START Records supplied

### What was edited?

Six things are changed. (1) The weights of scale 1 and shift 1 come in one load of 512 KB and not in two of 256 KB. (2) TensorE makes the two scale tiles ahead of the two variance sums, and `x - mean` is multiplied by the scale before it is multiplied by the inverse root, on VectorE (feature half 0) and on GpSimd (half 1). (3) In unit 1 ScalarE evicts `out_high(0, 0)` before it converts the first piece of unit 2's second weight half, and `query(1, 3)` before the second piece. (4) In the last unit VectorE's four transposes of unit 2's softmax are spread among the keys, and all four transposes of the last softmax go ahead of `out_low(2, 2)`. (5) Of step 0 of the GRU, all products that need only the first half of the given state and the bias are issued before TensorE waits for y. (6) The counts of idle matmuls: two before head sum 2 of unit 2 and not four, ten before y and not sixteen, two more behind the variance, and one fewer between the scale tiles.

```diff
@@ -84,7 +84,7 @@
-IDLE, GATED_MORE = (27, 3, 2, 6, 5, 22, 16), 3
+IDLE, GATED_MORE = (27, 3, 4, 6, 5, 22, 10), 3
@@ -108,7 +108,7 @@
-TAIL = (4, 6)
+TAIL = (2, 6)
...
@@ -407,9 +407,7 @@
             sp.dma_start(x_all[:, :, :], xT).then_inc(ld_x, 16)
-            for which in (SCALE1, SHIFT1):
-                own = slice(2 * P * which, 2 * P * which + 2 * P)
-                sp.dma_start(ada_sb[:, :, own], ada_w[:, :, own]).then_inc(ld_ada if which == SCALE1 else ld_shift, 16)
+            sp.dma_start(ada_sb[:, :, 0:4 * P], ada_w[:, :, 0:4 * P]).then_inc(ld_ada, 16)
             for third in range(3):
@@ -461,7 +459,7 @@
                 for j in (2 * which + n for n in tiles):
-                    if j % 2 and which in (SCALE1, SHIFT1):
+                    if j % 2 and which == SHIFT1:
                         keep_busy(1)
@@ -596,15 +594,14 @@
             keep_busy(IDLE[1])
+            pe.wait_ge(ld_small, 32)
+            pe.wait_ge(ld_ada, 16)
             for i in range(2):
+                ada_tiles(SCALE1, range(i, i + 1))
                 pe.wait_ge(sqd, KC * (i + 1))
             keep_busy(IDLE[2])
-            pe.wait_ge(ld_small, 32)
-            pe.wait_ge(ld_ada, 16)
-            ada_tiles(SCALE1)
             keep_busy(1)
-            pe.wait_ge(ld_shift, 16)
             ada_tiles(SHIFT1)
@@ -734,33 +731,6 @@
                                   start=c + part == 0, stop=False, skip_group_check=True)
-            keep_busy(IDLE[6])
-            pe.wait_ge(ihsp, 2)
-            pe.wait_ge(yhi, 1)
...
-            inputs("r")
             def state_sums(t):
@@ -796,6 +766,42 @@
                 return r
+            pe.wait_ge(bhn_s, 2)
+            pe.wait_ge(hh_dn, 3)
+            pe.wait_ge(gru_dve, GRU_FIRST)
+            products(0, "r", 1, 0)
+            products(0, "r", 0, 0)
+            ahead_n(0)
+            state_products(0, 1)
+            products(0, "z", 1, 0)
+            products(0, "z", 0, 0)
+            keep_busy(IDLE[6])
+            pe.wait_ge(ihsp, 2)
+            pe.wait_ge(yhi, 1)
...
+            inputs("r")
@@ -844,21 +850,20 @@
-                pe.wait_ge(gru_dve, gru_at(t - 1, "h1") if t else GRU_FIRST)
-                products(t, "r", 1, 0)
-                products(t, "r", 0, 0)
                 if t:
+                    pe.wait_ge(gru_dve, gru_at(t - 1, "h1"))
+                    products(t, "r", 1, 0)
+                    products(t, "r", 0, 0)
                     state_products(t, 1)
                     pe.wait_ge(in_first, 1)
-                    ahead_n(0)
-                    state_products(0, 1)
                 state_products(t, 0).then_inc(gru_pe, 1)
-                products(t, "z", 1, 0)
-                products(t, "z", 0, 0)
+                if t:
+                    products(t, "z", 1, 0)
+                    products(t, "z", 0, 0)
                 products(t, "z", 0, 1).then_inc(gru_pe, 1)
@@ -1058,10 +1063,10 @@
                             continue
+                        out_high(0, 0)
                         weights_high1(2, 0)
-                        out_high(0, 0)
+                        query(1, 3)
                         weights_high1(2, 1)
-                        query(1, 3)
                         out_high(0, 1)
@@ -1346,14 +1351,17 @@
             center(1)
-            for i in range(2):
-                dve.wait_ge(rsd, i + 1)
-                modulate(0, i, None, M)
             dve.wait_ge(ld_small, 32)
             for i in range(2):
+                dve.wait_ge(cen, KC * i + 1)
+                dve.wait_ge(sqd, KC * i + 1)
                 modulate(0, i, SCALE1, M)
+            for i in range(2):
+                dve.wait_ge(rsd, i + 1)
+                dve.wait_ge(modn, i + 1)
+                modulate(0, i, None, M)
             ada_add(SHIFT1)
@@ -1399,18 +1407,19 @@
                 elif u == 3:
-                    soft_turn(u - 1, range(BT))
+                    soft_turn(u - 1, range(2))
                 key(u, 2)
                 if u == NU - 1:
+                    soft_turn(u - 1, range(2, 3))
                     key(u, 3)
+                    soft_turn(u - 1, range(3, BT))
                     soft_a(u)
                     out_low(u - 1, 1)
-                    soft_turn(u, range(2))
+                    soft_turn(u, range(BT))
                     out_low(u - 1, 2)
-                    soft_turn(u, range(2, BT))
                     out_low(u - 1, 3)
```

END Records supplied

§ **The problem**
Set all the entries above down again exactly.

§ **Exercise answer**
### What was edited?

Six things are changed. (1) The weights of scale 1 and shift 1 come in one load of 512 KB and not in two of 256 KB. (2) TensorE makes the two scale tiles ahead of the two variance sums, and `x - mean` is multiplied by the scale before it is multiplied by the inverse root, on VectorE (feature half 0) and on GpSimd (half 1). (3) In unit 1 ScalarE evicts `out_high(0, 0)` before it converts the first piece of unit 2's second weight half, and `query(1, 3)` before the second piece. (4) In the last unit VectorE's four transposes of unit 2's softmax are spread among the keys, and all four transposes of the last softmax go ahead of `out_low(2, 2)`. (5) Of step 0 of the GRU, all products that need only the first half of the given state and the bias are issued before TensorE waits for y. (6) The counts of idle matmuls: two before head sum 2 of unit 2 and not four, ten before y and not sixteen, two more behind the variance, and one fewer between the scale tiles.

```diff
@@ -84,7 +84,7 @@
-IDLE, GATED_MORE = (27, 3, 2, 6, 5, 22, 16), 3
+IDLE, GATED_MORE = (27, 3, 4, 6, 5, 22, 10), 3
@@ -108,7 +108,7 @@
-TAIL = (4, 6)
+TAIL = (2, 6)
...
@@ -407,9 +407,7 @@
             sp.dma_start(x_all[:, :, :], xT).then_inc(ld_x, 16)
-            for which in (SCALE1, SHIFT1):
-                own = slice(2 * P * which, 2 * P * which + 2 * P)
-                sp.dma_start(ada_sb[:, :, own], ada_w[:, :, own]).then_inc(ld_ada if which == SCALE1 else ld_shift, 16)
+            sp.dma_start(ada_sb[:, :, 0:4 * P], ada_w[:, :, 0:4 * P]).then_inc(ld_ada, 16)
             for third in range(3):
@@ -461,7 +459,7 @@
                 for j in (2 * which + n for n in tiles):
-                    if j % 2 and which in (SCALE1, SHIFT1):
+                    if j % 2 and which == SHIFT1:
                         keep_busy(1)
@@ -596,15 +594,14 @@
             keep_busy(IDLE[1])
+            pe.wait_ge(ld_small, 32)
+            pe.wait_ge(ld_ada, 16)
             for i in range(2):
+                ada_tiles(SCALE1, range(i, i + 1))
                 pe.wait_ge(sqd, KC * (i + 1))
             keep_busy(IDLE[2])
-            pe.wait_ge(ld_small, 32)
-            pe.wait_ge(ld_ada, 16)
-            ada_tiles(SCALE1)
             keep_busy(1)
-            pe.wait_ge(ld_shift, 16)
             ada_tiles(SHIFT1)
@@ -734,33 +731,6 @@
                                   start=c + part == 0, stop=False, skip_group_check=True)
-            keep_busy(IDLE[6])
-            pe.wait_ge(ihsp, 2)
-            pe.wait_ge(yhi, 1)
...
-            inputs("r")
             def state_sums(t):
@@ -796,6 +766,42 @@
                 return r
+            pe.wait_ge(bhn_s, 2)
+            pe.wait_ge(hh_dn, 3)
+            pe.wait_ge(gru_dve, GRU_FIRST)
+            products(0, "r", 1, 0)
+            products(0, "r", 0, 0)
+            ahead_n(0)
+            state_products(0, 1)
+            products(0, "z", 1, 0)
+            products(0, "z", 0, 0)
+            keep_busy(IDLE[6])
+            pe.wait_ge(ihsp, 2)
+            pe.wait_ge(yhi, 1)
...
+            inputs("r")
@@ -844,21 +850,20 @@
-                pe.wait_ge(gru_dve, gru_at(t - 1, "h1") if t else GRU_FIRST)
-                products(t, "r", 1, 0)
-                products(t, "r", 0, 0)
                 if t:
+                    pe.wait_ge(gru_dve, gru_at(t - 1, "h1"))
+                    products(t, "r", 1, 0)
+                    products(t, "r", 0, 0)
                     state_products(t, 1)
                     pe.wait_ge(in_first, 1)
-                    ahead_n(0)
-                    state_products(0, 1)
                 state_products(t, 0).then_inc(gru_pe, 1)
-                products(t, "z", 1, 0)
-                products(t, "z", 0, 0)
+                if t:
+                    products(t, "z", 1, 0)
+                    products(t, "z", 0, 0)
                 products(t, "z", 0, 1).then_inc(gru_pe, 1)
@@ -1058,10 +1063,10 @@
                             continue
+                        out_high(0, 0)
                         weights_high1(2, 0)
-                        out_high(0, 0)
+                        query(1, 3)
                         weights_high1(2, 1)
-                        query(1, 3)
                         out_high(0, 1)
@@ -1346,14 +1351,17 @@
             center(1)
-            for i in range(2):
-                dve.wait_ge(rsd, i + 1)
-                modulate(0, i, None, M)
             dve.wait_ge(ld_small, 32)
             for i in range(2):
+                dve.wait_ge(cen, KC * i + 1)
+                dve.wait_ge(sqd, KC * i + 1)
                 modulate(0, i, SCALE1, M)
+            for i in range(2):
+                dve.wait_ge(rsd, i + 1)
+                dve.wait_ge(modn, i + 1)
+                modulate(0, i, None, M)
             ada_add(SHIFT1)
@@ -1399,18 +1407,19 @@
                 elif u == 3:
-                    soft_turn(u - 1, range(BT))
+                    soft_turn(u - 1, range(2))
                 key(u, 2)
                 if u == NU - 1:
+                    soft_turn(u - 1, range(2, 3))
                     key(u, 3)
+                    soft_turn(u - 1, range(3, BT))
                     soft_a(u)
                     out_low(u - 1, 1)
-                    soft_turn(u, range(2))
+                    soft_turn(u, range(BT))
                     out_low(u - 1, 2)
-                    soft_turn(u, range(2, BT))
                     out_low(u - 1, 3)
```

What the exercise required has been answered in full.